» What you need to do:
Output the line containing "Moving a load", then every remaining line of the entries below, exactly as written and with no other text.

Stored dataset items:

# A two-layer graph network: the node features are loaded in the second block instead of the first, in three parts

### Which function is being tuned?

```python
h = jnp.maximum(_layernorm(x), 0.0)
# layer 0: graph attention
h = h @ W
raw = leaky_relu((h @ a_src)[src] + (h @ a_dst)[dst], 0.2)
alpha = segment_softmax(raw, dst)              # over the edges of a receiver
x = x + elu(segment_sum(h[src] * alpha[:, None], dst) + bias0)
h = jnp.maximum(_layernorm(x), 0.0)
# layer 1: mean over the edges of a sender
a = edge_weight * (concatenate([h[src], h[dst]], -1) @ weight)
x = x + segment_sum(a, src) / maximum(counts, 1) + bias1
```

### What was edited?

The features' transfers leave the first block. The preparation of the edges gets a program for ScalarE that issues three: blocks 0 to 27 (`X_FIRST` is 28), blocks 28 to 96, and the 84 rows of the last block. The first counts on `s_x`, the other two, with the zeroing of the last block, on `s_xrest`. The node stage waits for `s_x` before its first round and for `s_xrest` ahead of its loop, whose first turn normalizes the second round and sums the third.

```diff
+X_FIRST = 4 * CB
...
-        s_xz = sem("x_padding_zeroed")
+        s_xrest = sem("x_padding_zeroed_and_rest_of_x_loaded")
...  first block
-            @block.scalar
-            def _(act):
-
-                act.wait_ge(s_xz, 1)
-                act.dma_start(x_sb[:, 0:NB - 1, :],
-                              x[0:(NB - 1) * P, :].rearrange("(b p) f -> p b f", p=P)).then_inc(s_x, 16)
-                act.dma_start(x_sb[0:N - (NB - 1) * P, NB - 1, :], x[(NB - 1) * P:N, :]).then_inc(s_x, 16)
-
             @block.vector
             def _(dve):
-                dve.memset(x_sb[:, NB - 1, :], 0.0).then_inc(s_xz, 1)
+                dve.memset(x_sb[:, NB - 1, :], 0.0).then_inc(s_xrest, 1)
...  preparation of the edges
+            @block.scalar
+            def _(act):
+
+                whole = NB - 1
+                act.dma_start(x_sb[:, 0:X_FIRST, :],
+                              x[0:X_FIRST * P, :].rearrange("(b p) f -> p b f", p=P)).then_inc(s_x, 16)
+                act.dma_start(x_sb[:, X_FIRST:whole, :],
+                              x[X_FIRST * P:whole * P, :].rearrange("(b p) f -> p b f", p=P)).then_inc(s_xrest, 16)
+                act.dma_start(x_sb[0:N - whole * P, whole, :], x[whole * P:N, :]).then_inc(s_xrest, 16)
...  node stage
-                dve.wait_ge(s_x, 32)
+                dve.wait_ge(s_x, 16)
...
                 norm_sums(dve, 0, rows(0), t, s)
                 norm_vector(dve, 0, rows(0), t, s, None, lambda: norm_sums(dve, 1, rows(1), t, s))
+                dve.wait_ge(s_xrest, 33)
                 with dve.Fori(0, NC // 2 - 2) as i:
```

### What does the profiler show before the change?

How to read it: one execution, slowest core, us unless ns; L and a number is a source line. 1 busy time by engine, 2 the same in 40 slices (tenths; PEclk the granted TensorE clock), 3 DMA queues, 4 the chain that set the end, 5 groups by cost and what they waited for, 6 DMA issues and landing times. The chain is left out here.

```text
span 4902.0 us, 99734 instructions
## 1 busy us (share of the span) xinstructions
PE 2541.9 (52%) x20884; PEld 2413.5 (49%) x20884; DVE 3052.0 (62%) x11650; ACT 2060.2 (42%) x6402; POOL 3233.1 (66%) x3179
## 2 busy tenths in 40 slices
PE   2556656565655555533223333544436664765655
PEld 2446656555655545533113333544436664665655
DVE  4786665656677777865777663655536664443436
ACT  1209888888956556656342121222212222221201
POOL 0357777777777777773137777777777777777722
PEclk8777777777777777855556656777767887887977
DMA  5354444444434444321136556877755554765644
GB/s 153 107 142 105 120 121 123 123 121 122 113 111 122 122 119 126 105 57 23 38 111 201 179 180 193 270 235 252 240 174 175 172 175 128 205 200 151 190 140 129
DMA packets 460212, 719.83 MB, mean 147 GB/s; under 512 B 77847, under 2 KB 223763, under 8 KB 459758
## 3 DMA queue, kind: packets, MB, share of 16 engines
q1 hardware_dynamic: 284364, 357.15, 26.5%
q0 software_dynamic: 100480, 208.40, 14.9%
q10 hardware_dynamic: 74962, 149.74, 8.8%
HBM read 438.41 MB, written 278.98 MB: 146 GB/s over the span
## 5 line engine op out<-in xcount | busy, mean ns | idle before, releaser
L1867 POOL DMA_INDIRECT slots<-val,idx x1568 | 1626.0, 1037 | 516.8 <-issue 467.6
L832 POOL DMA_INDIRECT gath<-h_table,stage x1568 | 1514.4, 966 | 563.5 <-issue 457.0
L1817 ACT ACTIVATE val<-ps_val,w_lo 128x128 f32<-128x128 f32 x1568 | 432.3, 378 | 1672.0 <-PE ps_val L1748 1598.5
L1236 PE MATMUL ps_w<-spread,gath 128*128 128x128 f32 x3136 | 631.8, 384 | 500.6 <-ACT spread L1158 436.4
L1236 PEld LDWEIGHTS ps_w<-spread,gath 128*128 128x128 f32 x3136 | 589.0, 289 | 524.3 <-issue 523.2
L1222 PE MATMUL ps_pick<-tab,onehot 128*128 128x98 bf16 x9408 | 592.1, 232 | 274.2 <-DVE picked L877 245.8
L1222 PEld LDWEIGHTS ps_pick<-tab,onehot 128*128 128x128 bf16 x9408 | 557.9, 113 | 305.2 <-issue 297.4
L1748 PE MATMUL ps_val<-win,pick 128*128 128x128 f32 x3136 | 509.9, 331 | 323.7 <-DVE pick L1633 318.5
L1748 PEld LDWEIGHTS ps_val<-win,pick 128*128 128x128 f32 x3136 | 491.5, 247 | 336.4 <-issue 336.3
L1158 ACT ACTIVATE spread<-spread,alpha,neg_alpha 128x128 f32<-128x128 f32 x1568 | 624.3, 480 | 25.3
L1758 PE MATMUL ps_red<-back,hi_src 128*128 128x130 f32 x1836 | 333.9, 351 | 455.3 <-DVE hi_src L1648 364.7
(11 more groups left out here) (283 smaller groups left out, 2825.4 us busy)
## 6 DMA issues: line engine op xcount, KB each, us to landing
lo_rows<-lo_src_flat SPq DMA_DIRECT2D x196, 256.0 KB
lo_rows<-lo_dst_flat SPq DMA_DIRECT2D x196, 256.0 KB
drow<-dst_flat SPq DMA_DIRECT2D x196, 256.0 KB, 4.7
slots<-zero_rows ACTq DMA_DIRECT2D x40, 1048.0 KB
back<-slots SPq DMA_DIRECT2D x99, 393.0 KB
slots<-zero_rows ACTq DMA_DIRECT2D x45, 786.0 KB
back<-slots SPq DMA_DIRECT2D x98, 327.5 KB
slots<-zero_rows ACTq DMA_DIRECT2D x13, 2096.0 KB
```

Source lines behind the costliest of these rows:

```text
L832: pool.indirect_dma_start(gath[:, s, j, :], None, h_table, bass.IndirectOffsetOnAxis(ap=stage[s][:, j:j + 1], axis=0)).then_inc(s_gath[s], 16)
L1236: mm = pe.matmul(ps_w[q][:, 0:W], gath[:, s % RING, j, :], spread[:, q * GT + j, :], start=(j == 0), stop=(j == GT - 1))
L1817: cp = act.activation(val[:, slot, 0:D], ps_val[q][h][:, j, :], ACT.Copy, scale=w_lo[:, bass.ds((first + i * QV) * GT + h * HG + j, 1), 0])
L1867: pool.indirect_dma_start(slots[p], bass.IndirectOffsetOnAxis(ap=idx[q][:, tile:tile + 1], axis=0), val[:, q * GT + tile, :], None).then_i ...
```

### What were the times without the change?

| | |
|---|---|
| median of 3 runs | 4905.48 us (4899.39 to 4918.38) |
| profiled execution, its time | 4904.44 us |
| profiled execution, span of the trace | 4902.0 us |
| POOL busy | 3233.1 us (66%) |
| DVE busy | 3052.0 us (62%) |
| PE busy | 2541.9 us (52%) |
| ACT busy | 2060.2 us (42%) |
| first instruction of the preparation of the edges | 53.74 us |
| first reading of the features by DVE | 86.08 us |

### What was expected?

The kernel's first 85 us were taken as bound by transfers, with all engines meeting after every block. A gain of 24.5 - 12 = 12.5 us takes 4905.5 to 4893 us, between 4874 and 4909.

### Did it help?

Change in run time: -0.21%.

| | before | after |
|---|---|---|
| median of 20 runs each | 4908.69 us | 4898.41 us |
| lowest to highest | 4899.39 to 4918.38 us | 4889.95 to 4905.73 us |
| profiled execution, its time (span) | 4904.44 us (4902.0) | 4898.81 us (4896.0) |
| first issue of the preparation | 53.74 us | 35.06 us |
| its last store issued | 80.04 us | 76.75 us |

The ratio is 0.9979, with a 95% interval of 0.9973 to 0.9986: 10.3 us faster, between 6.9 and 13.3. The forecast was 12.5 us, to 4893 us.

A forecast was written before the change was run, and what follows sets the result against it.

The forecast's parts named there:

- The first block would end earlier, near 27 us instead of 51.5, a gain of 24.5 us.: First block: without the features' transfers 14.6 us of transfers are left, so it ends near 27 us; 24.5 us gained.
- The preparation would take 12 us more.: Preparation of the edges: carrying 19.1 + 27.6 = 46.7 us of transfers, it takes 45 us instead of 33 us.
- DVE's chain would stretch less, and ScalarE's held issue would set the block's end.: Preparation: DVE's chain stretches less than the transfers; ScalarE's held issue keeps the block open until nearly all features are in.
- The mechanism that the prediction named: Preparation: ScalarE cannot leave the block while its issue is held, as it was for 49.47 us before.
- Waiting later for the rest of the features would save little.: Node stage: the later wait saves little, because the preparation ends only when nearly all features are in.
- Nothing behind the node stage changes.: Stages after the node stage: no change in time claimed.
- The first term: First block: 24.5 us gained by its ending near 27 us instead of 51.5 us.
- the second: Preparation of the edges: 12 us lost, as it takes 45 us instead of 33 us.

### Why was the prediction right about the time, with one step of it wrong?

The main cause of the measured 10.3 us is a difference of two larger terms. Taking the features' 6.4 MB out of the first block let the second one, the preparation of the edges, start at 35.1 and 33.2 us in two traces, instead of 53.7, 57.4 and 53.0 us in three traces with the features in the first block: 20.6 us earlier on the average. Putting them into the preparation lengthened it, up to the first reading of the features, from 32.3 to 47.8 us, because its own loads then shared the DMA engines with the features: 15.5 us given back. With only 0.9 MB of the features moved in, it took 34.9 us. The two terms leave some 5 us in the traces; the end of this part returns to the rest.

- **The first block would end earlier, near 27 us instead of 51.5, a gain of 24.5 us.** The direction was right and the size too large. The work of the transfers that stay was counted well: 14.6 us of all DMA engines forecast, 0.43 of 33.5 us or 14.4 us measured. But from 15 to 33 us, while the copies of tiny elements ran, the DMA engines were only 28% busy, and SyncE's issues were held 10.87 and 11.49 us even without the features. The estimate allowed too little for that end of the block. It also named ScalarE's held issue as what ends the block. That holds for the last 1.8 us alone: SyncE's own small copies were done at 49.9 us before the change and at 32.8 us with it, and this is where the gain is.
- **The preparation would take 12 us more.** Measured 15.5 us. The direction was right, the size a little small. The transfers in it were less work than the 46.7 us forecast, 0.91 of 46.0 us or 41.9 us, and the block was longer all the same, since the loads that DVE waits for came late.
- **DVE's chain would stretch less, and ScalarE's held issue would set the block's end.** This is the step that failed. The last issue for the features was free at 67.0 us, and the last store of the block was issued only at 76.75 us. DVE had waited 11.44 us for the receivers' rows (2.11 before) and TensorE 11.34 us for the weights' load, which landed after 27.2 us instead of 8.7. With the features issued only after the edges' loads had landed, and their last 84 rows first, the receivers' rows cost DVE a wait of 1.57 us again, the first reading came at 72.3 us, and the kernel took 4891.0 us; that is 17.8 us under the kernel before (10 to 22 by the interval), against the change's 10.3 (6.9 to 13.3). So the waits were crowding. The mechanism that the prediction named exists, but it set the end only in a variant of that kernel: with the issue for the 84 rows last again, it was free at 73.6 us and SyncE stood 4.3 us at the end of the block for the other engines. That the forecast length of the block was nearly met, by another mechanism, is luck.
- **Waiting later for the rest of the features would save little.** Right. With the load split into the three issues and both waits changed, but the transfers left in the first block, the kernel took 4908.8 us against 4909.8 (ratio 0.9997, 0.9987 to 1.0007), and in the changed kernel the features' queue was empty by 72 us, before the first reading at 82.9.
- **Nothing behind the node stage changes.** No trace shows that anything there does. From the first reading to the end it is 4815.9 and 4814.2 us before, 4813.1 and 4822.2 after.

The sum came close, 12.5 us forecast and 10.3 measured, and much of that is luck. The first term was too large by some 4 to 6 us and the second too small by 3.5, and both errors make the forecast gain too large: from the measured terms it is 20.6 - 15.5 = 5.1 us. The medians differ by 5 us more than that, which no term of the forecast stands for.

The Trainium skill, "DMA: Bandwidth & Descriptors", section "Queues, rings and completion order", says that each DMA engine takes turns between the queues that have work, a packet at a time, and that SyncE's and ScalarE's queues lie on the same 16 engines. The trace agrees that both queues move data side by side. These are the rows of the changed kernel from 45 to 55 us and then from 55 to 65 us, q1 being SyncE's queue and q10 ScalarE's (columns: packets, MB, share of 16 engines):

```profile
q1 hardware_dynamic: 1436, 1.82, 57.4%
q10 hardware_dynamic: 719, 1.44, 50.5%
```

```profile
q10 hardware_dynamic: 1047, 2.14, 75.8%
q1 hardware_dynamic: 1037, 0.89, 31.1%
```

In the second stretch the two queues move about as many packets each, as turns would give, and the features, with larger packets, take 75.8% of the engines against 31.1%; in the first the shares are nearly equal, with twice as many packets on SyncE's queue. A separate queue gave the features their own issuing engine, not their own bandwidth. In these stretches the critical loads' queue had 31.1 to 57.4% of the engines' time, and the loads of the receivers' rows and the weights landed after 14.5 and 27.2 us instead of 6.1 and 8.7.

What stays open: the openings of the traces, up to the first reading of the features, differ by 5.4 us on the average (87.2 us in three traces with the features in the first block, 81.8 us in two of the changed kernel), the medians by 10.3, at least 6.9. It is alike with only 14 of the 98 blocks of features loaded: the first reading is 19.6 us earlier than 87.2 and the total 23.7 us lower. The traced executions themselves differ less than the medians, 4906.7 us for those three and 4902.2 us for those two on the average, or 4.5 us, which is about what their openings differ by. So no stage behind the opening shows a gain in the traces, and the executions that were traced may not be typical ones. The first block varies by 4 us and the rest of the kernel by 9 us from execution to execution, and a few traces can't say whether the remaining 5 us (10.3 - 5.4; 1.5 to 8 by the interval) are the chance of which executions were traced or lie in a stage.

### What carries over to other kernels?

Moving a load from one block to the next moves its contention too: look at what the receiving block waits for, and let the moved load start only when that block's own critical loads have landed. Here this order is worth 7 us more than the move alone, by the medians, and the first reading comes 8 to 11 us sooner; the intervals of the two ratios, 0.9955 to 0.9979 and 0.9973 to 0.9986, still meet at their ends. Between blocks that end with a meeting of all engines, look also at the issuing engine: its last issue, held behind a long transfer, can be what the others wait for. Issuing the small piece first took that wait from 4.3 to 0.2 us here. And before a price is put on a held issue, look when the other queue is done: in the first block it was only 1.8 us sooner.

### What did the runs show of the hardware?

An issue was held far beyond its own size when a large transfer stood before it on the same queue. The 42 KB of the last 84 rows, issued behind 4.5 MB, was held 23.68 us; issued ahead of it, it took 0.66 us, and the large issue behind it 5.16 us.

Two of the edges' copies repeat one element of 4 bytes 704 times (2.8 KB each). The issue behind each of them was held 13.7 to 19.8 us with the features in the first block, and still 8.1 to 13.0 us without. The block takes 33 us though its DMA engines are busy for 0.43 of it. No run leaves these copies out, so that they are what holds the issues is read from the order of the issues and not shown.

» Finished task:
Moving a load from one block to the next moves its contention too: look at what the receiving block waits for, and let the moved load start only when that block's own critical loads have landed. Here this order is worth 7 us more than the move alone, by the medians, and the first reading comes 8 to 11 us sooner; the intervals of the two ratios, 0.9955 to 0.9979 and 0.9973 to 0.9986, still meet at their ends. Between blocks that end with a meeting of all engines, look also at the issuing engine: its last issue, held behind a long transfer, can be what the others wait for. Issuing the small piece first took that wait from 4.3 to 0.2 us here. And before a price is put on a held issue, look when the other queue is done: in the first block it was only 1.8 us sooner.

### What did the runs show of the hardware?

An issue was held far beyond its own size when a large transfer stood before it on the same queue. The 42 KB of the last 84 rows, issued behind 4.5 MB, was held 23.68 us; issued ahead of it, it took 0.66 us, and the large issue behind it 5.16 us.

Two of the edges' copies repeat one element of 4 bytes 704 times (2.8 KB each). The issue behind each of them was held 13.7 to 19.8 us with the features in the first block, and still 8.1 to 13.0 us without. The block takes 33 us though its DMA engines are busy for 0.43 of it. No run leaves these copies out, so that they are what holds the issues is read from the order of the issues and not shown.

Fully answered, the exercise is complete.